Friedl Dicker was a prolific and multi-talented artist, producing work in theatre, architecture, textiles, graphic design, drawing, painting and sculpture; in 1926, in Vienna, she founded Atelier Singer-Dicker with a classmate Franz Singer. In 1934 she was arrested by the Gestapo for anti-Fascist activities and fled to Prague, where she taught art classes for Jewish refugees. In 1942, she was sent to the Theresienstadt Ghetto in 1942, where she secretly taught art to the children there, gifting them with the tools for the expression of their fears of the hunger, disease and death in their midst.
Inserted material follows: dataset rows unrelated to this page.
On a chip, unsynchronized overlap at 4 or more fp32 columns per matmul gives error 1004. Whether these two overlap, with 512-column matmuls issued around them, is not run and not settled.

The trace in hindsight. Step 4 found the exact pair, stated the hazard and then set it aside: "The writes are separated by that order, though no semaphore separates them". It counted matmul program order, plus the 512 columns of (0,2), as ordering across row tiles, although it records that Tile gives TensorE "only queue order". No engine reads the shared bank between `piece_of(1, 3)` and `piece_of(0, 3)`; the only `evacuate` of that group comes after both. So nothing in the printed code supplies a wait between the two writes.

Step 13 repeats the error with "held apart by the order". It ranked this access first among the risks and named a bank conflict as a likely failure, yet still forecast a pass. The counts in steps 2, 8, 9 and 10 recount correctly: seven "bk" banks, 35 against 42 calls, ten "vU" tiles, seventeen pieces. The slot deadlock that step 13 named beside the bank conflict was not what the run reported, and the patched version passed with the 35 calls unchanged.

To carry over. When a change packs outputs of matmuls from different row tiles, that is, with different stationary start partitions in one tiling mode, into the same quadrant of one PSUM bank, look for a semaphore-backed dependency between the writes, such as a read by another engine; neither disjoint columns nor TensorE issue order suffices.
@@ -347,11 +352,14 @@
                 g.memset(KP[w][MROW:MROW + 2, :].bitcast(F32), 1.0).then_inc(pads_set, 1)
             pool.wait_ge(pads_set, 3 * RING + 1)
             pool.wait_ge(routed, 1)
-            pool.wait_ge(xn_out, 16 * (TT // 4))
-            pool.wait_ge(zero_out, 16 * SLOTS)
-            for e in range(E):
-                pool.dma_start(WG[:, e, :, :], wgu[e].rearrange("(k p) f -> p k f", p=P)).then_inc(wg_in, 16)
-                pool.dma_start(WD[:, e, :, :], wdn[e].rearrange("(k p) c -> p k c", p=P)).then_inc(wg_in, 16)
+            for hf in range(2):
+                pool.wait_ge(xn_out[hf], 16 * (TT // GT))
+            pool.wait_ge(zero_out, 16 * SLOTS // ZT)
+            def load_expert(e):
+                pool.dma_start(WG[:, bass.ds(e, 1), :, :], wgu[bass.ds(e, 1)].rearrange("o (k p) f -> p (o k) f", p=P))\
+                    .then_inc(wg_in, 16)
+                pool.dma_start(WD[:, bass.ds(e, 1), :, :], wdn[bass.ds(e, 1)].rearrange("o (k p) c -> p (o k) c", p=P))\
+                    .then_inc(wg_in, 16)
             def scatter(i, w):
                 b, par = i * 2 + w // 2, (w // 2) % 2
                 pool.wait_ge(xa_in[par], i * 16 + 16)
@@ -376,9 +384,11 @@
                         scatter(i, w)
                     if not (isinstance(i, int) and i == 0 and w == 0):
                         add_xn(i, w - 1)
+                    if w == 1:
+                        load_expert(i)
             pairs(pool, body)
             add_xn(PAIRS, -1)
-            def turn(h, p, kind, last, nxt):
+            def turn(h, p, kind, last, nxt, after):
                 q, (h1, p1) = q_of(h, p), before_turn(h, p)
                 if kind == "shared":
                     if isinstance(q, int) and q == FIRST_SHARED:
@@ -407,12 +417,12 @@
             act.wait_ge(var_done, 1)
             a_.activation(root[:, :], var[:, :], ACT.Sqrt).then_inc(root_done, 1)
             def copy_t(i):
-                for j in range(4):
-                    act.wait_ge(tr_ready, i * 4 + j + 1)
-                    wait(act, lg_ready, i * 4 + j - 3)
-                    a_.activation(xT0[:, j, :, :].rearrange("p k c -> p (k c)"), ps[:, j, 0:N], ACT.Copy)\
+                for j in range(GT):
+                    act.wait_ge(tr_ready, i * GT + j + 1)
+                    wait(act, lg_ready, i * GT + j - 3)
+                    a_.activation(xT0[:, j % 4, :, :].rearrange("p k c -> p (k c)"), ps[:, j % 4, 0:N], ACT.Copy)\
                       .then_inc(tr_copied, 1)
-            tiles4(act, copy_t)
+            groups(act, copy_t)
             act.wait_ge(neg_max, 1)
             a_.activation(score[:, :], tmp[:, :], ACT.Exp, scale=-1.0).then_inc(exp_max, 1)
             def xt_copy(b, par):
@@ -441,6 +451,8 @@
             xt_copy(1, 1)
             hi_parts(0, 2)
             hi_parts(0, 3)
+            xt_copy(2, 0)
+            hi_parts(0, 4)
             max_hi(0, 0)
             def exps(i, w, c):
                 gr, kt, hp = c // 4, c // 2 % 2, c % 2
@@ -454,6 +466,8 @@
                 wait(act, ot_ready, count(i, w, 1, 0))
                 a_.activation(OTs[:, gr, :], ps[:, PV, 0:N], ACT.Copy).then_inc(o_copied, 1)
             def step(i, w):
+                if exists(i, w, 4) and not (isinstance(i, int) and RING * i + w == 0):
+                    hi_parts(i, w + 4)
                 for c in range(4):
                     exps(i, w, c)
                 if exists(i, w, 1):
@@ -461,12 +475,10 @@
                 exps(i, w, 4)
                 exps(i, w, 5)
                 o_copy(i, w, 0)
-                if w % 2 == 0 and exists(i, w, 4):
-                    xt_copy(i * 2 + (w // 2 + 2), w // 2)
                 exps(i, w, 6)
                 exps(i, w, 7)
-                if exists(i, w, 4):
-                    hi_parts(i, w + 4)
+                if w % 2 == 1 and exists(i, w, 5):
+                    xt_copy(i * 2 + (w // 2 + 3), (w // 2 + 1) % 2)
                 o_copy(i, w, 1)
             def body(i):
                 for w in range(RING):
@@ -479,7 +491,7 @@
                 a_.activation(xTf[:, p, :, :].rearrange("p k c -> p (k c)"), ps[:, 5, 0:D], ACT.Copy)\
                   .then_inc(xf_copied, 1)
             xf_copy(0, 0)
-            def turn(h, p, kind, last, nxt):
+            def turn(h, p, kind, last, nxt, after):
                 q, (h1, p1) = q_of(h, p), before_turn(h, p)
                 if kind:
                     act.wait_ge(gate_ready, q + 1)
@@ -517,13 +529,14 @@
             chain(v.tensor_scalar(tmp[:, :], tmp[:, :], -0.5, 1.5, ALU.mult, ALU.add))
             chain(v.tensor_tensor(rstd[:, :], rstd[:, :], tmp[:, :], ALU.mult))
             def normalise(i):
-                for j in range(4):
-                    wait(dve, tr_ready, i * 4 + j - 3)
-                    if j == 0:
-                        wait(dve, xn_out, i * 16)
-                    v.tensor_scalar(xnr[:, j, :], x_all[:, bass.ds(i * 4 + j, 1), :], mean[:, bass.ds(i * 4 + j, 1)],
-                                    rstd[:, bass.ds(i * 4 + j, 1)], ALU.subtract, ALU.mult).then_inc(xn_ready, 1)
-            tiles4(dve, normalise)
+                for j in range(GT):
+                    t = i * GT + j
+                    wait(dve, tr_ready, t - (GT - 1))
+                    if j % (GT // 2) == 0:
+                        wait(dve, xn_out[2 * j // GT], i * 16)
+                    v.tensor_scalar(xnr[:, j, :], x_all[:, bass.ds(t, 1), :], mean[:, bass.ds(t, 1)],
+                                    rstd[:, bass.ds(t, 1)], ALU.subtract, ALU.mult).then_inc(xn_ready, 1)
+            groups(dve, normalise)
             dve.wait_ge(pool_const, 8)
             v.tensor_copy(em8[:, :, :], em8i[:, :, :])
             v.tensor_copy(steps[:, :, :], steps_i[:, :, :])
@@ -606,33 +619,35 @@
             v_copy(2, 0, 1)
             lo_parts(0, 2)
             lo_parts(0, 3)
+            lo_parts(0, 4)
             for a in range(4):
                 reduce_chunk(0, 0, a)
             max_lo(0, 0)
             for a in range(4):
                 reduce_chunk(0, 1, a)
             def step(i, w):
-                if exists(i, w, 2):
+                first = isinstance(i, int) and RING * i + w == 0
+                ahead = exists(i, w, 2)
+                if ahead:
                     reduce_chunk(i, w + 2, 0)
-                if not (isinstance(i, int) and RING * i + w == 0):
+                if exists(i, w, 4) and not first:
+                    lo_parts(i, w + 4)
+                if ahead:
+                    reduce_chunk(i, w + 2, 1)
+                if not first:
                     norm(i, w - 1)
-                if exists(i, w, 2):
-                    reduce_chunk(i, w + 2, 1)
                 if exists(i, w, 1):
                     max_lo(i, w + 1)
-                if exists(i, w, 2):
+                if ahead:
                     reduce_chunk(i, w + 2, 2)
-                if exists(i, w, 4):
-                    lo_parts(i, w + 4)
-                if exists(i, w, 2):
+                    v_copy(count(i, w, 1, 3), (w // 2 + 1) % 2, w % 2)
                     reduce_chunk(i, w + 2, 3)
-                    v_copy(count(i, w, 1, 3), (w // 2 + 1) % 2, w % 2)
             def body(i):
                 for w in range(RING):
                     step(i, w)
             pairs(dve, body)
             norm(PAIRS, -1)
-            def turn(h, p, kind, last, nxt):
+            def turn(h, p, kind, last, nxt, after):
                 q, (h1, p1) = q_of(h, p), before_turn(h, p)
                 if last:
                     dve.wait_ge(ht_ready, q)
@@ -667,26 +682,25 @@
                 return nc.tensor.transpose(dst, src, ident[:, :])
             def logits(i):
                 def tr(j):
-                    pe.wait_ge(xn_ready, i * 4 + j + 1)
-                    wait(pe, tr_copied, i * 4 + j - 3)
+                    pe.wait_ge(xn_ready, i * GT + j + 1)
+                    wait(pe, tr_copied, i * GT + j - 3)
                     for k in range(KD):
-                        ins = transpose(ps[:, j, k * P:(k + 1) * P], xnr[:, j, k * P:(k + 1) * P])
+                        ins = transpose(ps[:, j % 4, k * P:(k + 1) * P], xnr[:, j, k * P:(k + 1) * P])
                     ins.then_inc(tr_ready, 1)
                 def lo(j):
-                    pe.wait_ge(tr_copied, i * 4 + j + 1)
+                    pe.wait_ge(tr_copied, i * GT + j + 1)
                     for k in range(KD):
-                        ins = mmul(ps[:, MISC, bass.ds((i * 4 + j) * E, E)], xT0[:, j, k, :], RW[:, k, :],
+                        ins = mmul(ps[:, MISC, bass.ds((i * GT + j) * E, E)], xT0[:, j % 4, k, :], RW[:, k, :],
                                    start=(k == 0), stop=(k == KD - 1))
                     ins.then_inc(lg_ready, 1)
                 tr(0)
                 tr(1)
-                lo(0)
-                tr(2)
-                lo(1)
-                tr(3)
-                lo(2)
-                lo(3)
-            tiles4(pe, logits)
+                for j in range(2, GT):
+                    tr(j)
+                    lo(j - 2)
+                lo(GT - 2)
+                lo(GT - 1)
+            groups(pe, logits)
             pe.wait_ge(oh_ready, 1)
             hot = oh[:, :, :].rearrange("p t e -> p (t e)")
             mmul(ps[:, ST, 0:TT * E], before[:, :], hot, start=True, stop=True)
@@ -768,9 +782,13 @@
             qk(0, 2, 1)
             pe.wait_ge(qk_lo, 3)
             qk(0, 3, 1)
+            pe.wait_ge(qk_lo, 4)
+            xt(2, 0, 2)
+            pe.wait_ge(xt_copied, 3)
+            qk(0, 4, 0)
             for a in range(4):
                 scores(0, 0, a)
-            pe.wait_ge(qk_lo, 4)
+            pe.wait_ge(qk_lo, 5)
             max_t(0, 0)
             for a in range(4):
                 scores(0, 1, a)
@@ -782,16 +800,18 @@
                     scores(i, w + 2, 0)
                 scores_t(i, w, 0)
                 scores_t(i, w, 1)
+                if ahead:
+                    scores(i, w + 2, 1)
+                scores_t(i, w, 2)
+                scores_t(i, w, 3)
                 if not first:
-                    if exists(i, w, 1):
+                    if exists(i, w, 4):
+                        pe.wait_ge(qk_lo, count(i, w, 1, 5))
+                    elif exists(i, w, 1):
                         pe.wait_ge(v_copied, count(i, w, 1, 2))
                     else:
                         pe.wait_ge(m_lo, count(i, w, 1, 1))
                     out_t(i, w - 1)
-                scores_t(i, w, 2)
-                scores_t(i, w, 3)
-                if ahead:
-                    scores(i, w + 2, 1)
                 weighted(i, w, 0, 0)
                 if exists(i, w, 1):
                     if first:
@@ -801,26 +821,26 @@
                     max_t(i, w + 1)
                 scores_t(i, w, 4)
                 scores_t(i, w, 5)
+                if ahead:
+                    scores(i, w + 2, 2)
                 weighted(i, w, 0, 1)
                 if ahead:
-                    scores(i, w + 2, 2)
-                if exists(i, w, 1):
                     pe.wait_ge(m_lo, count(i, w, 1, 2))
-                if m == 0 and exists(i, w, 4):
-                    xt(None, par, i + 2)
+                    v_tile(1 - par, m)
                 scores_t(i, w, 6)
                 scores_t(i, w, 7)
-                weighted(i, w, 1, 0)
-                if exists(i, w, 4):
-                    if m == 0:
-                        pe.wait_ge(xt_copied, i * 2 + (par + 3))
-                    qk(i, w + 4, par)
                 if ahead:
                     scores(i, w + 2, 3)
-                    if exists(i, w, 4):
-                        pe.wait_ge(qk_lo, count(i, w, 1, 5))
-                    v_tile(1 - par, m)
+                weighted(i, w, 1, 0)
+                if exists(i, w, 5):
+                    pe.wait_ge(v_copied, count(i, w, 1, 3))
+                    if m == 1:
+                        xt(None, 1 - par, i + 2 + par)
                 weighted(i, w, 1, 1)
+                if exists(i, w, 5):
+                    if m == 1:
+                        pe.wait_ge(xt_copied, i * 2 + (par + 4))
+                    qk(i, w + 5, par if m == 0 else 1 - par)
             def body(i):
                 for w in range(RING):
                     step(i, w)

Dicker-Brandeis (she had married in 1936) and thirty of her students perished in the gas chambers of Auschwitz in 1944. Art, Music and Education as Strategies for Survival collects for the first time in one volume the children's art of Theresienstadt, unpublished work of Friedl Dicker-Brandeis, and historical photographs, as well as numerous essays of interest to historians, art educators/ therapists, and Holocaust scholars-providing an important new interdisciplinary approach to exploring the power of art to teach, express, commemorate, and-perhaps, most importantly-heal. Art, Music and Education as Strategies for Survival is published in cooperation with the Payne Gallery of Moravian College, Bethlehem, Pennsylvania.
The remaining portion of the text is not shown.